A simple mitigation is to maintain a commissioning log: what changed, why, when, and what evidence shows the result. This log becomes invaluable during handoff.

Commissioning Deliverables: What to Save

Commissioning should produce artifacts that make operations easier and reduce future risk. These deliverables are often more valuable than the tests themselves because they establish institutional memory.

  • As-built documentation: wiring diagrams, rack layouts, and network maps that match reality.
  • Configuration baselines: versioned profiles, device configs, and approved templates.
  • Performance baselines: pointing accuracy, signal levels, lock times, and typical pass outcomes.
  • Alarm and monitoring baseline: what is monitored, threshold settings, and alert routing.
  • Runbooks: pass operations, maintenance procedures, and fault response steps.
  • Acceptance report: summary of tests performed, results, and remaining known issues.

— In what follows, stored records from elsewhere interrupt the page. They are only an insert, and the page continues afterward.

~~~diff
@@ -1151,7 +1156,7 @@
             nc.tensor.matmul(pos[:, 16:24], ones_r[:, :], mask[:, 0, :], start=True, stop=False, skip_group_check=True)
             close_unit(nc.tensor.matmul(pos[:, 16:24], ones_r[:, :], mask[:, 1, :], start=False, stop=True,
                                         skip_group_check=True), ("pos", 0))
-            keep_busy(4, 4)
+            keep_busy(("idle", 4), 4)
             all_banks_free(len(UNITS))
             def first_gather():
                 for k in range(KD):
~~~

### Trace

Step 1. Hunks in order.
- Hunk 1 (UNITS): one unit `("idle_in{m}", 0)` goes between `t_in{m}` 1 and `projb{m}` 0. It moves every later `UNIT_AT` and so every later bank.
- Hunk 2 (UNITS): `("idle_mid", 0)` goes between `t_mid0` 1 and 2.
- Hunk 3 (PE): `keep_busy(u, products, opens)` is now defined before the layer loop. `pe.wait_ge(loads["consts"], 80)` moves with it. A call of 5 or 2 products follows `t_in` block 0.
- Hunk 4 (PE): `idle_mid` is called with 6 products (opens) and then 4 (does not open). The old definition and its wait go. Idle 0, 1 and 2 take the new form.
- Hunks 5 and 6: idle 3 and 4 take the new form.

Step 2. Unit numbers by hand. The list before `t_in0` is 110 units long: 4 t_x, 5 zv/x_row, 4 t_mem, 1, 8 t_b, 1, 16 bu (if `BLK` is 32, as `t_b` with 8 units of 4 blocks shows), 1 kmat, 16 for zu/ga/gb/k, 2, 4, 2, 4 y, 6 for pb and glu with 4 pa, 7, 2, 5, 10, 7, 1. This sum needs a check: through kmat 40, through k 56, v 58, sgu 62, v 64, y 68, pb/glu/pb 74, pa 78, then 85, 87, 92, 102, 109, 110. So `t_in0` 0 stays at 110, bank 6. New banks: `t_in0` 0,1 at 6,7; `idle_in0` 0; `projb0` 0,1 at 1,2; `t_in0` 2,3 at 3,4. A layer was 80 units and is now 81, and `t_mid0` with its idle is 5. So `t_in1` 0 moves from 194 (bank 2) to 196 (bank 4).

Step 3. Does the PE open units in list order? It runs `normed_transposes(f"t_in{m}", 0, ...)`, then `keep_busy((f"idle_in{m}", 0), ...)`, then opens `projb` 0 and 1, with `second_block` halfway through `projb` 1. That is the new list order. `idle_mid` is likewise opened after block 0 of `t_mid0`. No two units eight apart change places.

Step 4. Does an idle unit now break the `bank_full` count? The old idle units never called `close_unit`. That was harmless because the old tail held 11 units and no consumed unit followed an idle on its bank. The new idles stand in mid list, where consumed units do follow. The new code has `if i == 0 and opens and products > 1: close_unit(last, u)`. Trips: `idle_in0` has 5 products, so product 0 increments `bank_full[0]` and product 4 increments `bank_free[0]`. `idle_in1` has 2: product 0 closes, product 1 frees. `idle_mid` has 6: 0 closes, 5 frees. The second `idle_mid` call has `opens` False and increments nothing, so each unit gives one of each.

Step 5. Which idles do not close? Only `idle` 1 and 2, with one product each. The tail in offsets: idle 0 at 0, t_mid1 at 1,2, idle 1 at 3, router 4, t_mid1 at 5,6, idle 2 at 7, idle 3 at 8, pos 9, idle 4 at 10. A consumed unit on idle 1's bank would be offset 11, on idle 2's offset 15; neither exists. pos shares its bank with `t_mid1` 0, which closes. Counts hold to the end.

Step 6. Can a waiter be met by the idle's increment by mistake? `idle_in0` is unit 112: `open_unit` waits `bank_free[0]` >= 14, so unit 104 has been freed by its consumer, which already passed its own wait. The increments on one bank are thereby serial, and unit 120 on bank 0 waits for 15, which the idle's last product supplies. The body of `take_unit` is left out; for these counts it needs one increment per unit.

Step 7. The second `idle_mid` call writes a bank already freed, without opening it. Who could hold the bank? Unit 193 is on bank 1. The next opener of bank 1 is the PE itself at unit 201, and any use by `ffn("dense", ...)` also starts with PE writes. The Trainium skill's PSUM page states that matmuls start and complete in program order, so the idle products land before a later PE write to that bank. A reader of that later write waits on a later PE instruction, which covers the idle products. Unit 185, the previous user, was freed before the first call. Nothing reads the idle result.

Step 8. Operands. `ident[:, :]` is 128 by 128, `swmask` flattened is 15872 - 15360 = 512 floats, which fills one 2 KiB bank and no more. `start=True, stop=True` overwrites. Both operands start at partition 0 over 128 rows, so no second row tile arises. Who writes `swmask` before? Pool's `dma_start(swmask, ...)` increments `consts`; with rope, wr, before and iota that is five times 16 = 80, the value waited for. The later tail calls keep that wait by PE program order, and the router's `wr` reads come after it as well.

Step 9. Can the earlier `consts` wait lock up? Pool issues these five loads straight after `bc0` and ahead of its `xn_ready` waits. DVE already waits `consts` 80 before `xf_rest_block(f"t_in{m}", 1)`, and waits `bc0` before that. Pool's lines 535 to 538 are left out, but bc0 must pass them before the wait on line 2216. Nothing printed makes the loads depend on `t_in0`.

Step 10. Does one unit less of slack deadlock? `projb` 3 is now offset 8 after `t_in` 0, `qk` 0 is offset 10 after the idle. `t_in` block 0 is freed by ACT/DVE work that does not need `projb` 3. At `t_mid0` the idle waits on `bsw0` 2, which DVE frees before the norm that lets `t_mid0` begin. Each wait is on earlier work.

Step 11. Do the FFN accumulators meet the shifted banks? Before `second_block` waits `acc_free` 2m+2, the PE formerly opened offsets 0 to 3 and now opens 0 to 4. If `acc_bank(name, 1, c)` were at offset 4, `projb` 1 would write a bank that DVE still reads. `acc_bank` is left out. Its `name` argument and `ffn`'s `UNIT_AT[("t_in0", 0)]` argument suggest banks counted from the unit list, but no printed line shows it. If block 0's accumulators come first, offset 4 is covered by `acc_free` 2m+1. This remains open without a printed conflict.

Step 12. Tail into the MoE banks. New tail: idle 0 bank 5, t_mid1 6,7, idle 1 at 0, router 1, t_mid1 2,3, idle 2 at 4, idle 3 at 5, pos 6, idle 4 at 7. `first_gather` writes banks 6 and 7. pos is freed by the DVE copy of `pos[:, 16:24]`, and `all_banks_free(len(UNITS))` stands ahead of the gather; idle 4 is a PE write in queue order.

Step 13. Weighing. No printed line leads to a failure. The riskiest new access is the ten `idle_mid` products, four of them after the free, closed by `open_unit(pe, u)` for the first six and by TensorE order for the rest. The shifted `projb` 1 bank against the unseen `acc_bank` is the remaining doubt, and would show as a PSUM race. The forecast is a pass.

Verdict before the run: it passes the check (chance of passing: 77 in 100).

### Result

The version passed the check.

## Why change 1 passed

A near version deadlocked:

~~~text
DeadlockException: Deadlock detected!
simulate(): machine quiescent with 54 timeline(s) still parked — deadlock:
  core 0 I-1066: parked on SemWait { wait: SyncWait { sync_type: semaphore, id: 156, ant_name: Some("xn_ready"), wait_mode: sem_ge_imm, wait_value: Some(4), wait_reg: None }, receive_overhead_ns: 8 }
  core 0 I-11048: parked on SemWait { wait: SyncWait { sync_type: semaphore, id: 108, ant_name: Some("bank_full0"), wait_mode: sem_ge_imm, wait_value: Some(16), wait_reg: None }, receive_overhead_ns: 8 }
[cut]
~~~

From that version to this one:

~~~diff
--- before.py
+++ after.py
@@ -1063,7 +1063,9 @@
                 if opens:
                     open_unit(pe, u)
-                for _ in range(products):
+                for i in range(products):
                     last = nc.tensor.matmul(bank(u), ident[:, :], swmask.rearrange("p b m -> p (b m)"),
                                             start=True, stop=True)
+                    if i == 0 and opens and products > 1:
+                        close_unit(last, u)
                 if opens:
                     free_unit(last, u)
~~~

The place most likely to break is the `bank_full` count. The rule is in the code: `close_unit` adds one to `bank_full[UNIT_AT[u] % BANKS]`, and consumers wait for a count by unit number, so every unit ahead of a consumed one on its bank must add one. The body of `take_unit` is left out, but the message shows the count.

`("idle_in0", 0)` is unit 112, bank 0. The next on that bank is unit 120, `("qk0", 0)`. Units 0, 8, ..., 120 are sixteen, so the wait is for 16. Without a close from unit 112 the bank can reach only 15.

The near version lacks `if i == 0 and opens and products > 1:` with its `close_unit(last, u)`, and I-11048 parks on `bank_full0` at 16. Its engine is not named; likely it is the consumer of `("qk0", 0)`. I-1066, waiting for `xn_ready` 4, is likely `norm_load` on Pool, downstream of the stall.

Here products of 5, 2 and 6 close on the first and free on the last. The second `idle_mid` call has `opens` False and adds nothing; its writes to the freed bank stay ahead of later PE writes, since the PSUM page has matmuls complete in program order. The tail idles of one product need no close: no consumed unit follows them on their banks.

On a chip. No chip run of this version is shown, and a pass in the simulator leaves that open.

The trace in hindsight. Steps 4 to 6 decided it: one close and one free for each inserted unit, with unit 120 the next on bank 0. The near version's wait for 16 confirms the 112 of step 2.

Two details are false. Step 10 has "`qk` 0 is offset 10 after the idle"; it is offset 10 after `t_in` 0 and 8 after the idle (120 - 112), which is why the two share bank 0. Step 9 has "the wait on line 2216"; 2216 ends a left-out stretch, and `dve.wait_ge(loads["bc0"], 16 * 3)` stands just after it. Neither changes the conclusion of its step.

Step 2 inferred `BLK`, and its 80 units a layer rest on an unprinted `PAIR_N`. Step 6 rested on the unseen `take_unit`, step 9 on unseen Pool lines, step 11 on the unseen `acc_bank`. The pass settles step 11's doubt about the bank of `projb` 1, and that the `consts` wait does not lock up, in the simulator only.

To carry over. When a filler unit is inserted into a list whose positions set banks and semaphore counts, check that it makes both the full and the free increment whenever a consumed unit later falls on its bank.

A commissioning plan is successful when the station can be operated and maintained with confidence months later, even by people who were not present during the build.

Glossary: Commissioning Terms

Commissioning

The structured process of verifying a station is safe, functional, and ready for operational use.

Acceptance criteria

Defined conditions that must be met for a subsystem or station to be considered “ready.”

Baseline

A recorded reference of normal performance used to detect drift and diagnose future issues.

First light

The first successful end-to-end pass that proves the station can acquire, process, and deliver usable data.

End-to-end rehearsal

A full operational test that runs the station through the same workflow used in production.

Handoff

The transition from build/commissioning teams to operations, including documentation and training.

Profile

A saved configuration package for mission or spacecraft modes used to apply settings consistently.

Runbook

A step-by-step guide for executing passes and responding to faults in a consistent way.